Problem:
Search the data below for the word "every" and report how many lines contain it. Nothing but the number is needed.

*** Records for processing Section Begins ***

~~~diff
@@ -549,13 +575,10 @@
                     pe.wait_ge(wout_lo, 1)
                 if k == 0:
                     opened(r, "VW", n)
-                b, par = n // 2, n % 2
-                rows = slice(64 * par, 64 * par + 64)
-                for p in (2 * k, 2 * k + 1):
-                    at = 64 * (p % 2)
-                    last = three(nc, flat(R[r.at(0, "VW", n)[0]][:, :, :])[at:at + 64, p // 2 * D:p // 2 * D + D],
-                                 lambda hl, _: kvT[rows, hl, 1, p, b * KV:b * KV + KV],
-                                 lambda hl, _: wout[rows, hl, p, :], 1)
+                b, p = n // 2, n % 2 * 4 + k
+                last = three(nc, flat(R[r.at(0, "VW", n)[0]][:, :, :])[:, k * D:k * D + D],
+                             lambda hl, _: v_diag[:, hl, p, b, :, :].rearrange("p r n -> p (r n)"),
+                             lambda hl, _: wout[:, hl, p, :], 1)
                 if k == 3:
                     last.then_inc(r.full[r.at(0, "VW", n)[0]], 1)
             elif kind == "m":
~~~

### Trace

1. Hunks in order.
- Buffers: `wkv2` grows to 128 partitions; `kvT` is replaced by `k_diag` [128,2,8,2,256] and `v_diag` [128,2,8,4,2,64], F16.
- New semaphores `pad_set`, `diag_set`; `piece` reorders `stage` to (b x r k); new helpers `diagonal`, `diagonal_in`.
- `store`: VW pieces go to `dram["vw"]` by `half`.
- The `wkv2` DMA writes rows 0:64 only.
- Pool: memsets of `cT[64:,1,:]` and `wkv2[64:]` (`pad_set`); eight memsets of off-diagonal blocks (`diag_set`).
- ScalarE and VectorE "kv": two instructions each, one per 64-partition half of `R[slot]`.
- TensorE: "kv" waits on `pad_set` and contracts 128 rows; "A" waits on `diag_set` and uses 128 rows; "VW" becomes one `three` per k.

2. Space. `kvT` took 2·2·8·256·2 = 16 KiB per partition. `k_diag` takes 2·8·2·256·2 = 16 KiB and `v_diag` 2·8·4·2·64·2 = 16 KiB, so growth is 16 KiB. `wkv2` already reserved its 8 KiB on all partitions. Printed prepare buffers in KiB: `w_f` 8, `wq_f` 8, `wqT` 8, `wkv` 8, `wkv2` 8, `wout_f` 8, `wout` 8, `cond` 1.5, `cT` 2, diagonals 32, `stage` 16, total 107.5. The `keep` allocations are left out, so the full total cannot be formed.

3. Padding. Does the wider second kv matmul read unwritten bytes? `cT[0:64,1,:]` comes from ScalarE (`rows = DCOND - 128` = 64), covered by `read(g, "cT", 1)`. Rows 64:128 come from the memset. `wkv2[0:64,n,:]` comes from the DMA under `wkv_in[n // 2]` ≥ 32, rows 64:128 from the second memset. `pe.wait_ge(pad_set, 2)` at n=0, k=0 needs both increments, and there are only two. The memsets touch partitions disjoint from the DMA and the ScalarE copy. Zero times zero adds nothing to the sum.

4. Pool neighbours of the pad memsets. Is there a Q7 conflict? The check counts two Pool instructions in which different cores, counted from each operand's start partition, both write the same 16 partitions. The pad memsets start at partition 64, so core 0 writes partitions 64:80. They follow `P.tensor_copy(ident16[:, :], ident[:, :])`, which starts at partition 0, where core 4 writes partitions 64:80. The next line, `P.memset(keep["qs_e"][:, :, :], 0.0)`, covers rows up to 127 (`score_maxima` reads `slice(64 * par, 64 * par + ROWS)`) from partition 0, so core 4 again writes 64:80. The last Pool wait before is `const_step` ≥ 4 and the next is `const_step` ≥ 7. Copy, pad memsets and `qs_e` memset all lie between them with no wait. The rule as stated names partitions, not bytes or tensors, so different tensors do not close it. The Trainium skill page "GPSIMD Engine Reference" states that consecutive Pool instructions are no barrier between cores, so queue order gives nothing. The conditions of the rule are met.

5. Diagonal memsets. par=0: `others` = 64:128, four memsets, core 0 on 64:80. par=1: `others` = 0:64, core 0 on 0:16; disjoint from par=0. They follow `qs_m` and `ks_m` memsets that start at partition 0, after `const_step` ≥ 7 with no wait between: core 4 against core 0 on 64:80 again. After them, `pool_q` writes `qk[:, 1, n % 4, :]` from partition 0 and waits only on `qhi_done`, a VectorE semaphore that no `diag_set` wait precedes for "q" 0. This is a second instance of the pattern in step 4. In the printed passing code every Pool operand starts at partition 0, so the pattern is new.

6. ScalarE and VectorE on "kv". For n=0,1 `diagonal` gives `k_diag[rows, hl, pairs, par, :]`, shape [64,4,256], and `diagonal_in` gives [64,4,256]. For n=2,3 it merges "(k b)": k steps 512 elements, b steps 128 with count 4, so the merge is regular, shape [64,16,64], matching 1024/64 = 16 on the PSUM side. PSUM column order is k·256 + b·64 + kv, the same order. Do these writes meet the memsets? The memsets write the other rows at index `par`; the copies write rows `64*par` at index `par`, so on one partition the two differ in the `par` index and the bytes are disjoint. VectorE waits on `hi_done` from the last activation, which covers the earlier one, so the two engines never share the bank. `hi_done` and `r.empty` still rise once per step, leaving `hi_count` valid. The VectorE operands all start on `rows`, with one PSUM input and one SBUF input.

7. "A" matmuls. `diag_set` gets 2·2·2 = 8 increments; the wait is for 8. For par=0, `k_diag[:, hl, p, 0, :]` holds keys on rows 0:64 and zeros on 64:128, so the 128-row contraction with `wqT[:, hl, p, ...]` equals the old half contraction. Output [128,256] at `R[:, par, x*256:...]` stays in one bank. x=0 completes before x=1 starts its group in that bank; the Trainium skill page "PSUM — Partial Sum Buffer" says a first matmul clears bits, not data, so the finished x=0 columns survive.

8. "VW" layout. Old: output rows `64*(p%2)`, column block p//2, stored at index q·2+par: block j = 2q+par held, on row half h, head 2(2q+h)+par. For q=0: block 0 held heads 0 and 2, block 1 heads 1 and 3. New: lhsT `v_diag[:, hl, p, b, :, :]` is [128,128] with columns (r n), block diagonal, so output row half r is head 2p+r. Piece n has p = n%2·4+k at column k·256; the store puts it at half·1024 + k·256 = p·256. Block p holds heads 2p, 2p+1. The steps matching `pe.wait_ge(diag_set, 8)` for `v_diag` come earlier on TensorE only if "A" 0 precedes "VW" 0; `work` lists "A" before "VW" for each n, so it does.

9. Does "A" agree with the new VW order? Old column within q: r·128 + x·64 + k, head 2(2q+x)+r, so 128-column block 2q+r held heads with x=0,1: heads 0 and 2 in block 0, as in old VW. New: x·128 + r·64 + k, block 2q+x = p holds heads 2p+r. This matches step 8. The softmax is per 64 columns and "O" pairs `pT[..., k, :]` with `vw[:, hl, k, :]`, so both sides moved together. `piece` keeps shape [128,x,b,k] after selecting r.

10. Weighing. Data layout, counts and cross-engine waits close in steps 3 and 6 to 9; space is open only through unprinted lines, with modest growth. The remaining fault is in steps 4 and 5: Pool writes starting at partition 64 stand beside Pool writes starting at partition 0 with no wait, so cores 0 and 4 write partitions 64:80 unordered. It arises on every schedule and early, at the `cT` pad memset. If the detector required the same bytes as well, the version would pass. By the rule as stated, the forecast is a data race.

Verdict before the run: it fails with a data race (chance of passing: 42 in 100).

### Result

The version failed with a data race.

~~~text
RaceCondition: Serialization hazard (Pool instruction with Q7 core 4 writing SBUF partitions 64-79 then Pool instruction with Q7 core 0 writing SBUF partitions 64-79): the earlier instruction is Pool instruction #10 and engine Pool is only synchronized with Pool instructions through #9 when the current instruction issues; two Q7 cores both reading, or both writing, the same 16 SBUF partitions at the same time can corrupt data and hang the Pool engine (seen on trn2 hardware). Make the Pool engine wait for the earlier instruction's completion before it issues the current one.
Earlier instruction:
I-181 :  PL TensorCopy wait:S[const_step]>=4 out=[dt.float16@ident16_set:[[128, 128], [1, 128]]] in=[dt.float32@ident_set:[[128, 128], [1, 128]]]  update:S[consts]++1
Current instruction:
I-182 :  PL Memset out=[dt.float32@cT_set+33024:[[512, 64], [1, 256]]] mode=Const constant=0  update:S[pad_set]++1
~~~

*** Records for processing Section Ends ***

Problem solution:
2